From a million reviews to a ranked triage queue
On top of the lobstr.io feed, LAGeSo built a screening pipeline (with help from lobstr.io) that reads every review and decides whether it describes food-borne illness.

It runs in clear stages:
- Collect — lobstr.io scrapes 1,000,000+ Google Maps reviews for Berlin restaurants and normalizes them to a minimal 9-field schema.
- Pre-filter — reviews with a star rating of 4 or 5, or with no text, are dropped. They almost never describe illness. This alone cuts the corpus from 1,000,000 to roughly 103,019 reviews in scope.
- Classify — each remaining review is read by an LLM using a 1,000+ token prompt with six worked examples. The examples teach it to catch real illness reports, route allergic reactions to a separate pathway, and ignore false positives like slang and idioms across languages.
- Structure — every review gets a JSON verdict with controlled-vocabulary fields: symptoms, onset timing, severity, people affected, restaurant attribution, and a confidence score.
- Deliver — results are written to a database (raw responses kept for audit) and exported as two CSVs in LAGeSo's delivery format... one with everything screened, one with flagged cases only.
The result is a funnel. A million raw reviews narrow to a ranked, prioritized queue an epidemiologist can actually work through.
The deliverable
Each flagged review becomes a structured record.
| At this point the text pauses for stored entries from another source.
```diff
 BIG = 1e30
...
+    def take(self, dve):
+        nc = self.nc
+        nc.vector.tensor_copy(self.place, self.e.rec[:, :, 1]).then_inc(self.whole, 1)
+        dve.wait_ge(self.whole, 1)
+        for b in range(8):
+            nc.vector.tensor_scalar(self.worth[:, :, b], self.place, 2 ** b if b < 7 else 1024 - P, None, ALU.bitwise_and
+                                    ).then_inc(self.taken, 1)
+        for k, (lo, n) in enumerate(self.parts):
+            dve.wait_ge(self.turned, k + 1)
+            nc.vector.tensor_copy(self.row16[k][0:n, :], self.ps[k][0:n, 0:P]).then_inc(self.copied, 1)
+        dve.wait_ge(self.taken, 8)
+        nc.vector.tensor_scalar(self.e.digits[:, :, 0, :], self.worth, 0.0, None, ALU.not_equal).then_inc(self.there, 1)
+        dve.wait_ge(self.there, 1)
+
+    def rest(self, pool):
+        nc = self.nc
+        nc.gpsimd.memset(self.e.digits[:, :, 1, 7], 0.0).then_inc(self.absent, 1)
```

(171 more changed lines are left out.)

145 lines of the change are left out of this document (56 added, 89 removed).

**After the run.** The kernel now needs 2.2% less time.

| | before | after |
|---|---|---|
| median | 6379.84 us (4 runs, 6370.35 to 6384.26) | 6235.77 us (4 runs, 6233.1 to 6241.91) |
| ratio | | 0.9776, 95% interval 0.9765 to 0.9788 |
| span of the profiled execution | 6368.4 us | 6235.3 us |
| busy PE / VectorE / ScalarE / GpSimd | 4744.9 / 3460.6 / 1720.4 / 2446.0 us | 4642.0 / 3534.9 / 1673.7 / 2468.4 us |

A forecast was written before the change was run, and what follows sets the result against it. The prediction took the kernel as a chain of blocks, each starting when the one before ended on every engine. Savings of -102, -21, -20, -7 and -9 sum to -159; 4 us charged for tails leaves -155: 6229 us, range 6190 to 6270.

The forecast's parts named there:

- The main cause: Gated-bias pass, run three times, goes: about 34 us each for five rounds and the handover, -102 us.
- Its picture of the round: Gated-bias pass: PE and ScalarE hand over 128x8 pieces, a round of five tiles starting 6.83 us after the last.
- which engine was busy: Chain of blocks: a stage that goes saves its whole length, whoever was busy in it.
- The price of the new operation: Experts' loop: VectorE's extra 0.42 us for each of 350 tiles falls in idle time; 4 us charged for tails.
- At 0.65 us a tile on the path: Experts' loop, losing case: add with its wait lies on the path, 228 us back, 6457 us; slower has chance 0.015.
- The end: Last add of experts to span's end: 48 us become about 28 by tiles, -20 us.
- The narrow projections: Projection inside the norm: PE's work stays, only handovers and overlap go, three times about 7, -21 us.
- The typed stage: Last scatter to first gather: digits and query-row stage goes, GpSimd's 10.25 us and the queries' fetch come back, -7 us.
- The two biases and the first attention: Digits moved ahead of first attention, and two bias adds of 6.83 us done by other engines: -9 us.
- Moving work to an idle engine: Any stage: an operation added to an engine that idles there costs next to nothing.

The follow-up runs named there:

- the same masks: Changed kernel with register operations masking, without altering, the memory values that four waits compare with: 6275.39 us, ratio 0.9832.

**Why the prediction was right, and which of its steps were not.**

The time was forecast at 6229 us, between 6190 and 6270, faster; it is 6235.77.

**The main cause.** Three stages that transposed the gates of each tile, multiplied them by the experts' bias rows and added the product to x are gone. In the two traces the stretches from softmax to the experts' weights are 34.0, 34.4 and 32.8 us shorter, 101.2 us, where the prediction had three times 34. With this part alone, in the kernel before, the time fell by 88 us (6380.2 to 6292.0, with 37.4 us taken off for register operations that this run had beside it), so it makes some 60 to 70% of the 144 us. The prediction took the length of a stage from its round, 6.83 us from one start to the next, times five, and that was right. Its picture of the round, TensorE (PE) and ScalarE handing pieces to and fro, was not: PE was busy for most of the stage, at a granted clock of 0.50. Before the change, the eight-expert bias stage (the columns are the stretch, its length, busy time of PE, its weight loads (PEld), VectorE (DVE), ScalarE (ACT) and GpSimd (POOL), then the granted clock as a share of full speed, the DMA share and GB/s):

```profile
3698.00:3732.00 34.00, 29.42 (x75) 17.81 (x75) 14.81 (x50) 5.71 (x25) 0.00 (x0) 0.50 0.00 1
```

Restaurant and dish names are redacted here for publication.
A real flagged case, anonymized:
"Nach dem Essen dolle Bauchschmerzen, anschlieĂźend im Krankenhaus gelandet." (Severe stomach pain after eating, then ended up in hospital.)
The pipeline turns that into:
{ "restaurant": "[redacted]", "rating": 1, "language": "de", "category": "illness", "symptoms": "abdominal pain", "onset": "immediate", "severity": "hospitalized", "people_affected": "self", "attributed_to_restaurant": true, "confidence": "high" }f
In a single screening run, the funnel looks like this:
| Stage | Reviews |
|---|---|
| Scraped and screened | 1,000,000 |
| In scope after pre-filter | ~103,019 |
| Flagged cases | 2,410 |
| Food-borne illness (restaurant-attributed) | 2,267 |
| Allergic reactions | 143 |
| High / medium-confidence cases | 2,363 |
Because every record carries controlled-vocabulary fields, a single run of flagged reviews turns into a picture an epidemiologist can read at a glance.
What symptoms are people describing:

How severe the reported cases are:

When symptoms set in relative to the meal:

And how many people each case affected:

The most severe cases surface automatically, so they rise to the top of the triage queue rather than getting lost in the volume.
Results
In a single screening run, LAGeSo moved from an unusable flood of reviews to a focused surveillance queue.
The model scores its own certainty on every flagged case, so the queue can be ranked before a human ever looks at it:

And because each review carries a date, the flagged cases can be placed on a timeline... they cluster heavily in the most recent months:

Outcomes at LAGeSo's scale:
- 1,000,000 reviews screened in a single run
- 2,410 cases flagged for food-borne illness or allergic reaction
- 2,267 restaurant-attributed illness reports surfaced from the noise
- 143 allergic reactions routed to a dedicated pathway
- 2,363 cases ranked at high or medium confidence for triage
- 16 cases severe enough to involve hospitalization
- A recurring, structured signal where there was none before

The agency is honest about the limits. Public reviews are biased toward people motivated to complain, auto-translation can shift meaning, and a single review is a signal to investigate, not proof. The pipeline is built to flag leads for human epidemiologists, not to replace them.
But the core problem is solved. The signal was always there in public... LAGeSo can now find it.